Renders courtesy 3XN and BVN.
Progress update Jan 2017: AMP Capital has secured a major tenant for the proposed Quay Quarter Tower, pushing the development along with a 36,500 sqm commitment for its holding company AMP group from 2021. Construction is due to commence in 2018, slated with a three-year construction time frame. AMP Capital Global Head of Real Estate Carmel Hourigan explains, “AMP’s commitment to becoming an anchor tenant in the redeveloped Quay Quarter Tower at 50 Bridge Street fits in well with the detailed discussions we are having with other interested tenants. This is an important milestone for the QQS project, providing Sydney’s skyline with an innovative new building designed with the future of work at its core.”
Quay Quarter Tower features a series of shifting glass volumes stacked upon each other that rotate towards spectacular views of Sydney Harbour, each with its own atrium and external landscaped terrace, offering the increased connectivity of low-rise campus buildings to its workplace tenants.
Quay Quarter Tower is a significant city-making and regeneration project in a prime location near Circular Quay, Sydney. Designed by Danish architecture firm, 3XN, the 49-storey Quay Quarter Tower at 50 Bridge Street will revitalise AMP Capital’s site into a vibrant destination for international and local businesses. The new tower will engage in an open dialogue with the skyline, while also integrating itself into community life at the street level. The project looks at the high-rise in an entirely new way, from both the inside out and outside in. Its dynamic, shifted massing maximises views for all of the building’s users, while also creating expansive open spaces that encourage the possibility for interaction, knowledge sharing and vertical connectivity.
The 200-metre high tower comprises a series of shifting glass volumes stacked upon each other. By dividing the building into five, the spaces become smaller, more intimate social environments, encouraging building occupants to connect and interact. This brings the connectivity and sociability found in modern low-rise campus buildings and stacks five of these ‘villages’ into a high-rise.

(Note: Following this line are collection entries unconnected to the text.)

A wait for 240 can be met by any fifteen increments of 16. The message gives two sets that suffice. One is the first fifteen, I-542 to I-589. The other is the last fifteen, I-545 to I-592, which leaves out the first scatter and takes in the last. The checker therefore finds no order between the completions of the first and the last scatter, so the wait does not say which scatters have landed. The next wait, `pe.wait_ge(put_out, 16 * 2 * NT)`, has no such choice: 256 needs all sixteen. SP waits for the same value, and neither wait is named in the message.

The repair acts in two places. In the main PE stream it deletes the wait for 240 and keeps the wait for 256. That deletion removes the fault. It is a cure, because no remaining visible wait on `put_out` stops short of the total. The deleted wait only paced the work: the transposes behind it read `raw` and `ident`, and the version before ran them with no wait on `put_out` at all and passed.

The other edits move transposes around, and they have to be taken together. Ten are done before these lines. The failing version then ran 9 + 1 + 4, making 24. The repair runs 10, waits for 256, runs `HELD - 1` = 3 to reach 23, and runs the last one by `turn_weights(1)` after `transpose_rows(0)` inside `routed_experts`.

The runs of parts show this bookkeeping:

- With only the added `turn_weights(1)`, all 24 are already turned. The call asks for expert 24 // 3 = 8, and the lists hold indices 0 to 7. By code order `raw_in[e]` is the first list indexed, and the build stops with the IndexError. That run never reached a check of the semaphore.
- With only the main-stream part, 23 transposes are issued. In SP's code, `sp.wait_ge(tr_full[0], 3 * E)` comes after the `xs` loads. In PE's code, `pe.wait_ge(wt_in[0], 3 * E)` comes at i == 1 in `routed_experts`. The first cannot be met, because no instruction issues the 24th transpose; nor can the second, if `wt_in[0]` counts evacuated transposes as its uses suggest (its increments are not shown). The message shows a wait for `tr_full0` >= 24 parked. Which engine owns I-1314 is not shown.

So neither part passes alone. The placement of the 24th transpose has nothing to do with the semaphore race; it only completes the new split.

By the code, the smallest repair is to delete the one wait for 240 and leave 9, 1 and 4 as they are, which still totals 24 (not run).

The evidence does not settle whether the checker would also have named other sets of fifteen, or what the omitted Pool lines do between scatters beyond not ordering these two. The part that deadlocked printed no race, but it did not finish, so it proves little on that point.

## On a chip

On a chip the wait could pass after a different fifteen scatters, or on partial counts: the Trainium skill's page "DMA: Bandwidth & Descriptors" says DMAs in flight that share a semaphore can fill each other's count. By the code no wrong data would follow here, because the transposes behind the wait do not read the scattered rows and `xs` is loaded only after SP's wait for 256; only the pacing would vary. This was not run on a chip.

Rather than face directly into the adjacent building at 33 Alfred Street, the lower levels of the tower are angled west to capture the energy and movement from the surrounding neighbourhood. As the building rises, the northern façade shifts to the east. This rotation not only enhances views over the Sydney Opera House and Harbour, but helps self-shade the northern façade from harsh afternoon sun, creating a passive sustainability feature. Rotating the tower also creates a collection of exterior terraces that are directly linked to the multi-level interior atria, which will contain shared amenity spaces for tenants in each block. These common amenity spaces provide stunning views both vertically and horizontally and bring daylight deep into workspaces, while promoting collaboration and interaction.
The existing 50 Bridge Street building will be upcycled, retaining 60 percent of the existing structure and basement. Rather than demolish and rebuild, the existing tower will be expanded, improved and recycled to create new office accommodation with a completely new façade and building services. Given the solar envelope and other contextual restraints, the design adds approximately 45,000 square metres of new construction, primarily on the north side of the building. The design optimises the embodied energy and resources inherent in the existing building and results in a remarkably efficient plan.
This is the most ‘sustainable’ form of development as it involves reusing an existing framework and therefore not using new materials or disposing of building fabric that can be reused. Offering 6-star Green Star ratings and 5.5-star NABERS, the project represents the ultimate in sustainability.
As well as designing the tower, 3XN is the masterplan architect for the new Quay Quarter Sydney mixed-use precinct, with four Australian architecture firms participating: 9–17 Young Street by SJB; 16–20 Loftus Street by Silvester Fuller; 2–10 Loftus Street by MAKE Architecture; and Hinchcliff House Wool Stores by Carterwilliamson Architects.
What is the single-most important thing that will shape the future of high-rise architecture?
Kim Herforth Nielsen: There is no one single thing. I think a combination of technology, need and logistics will shape the future of high-rise architecture. As materials and technology advance, architects will be able to design and build taller and more creative forms. In addition, as populations across the globe continue to migrate to large cities, the demand in our megacities and global capitals will continue to mean building up and not out. This ongoing demand for space means that we will have to rethink the high-rise, making it offer something more, and bring some of the aspects and facilities of low-rise and street life up into the towers – including green space, access to fresh air and social spaces. We incorporate these elements into the Quay Quarter Tower and this type of development will increase over time.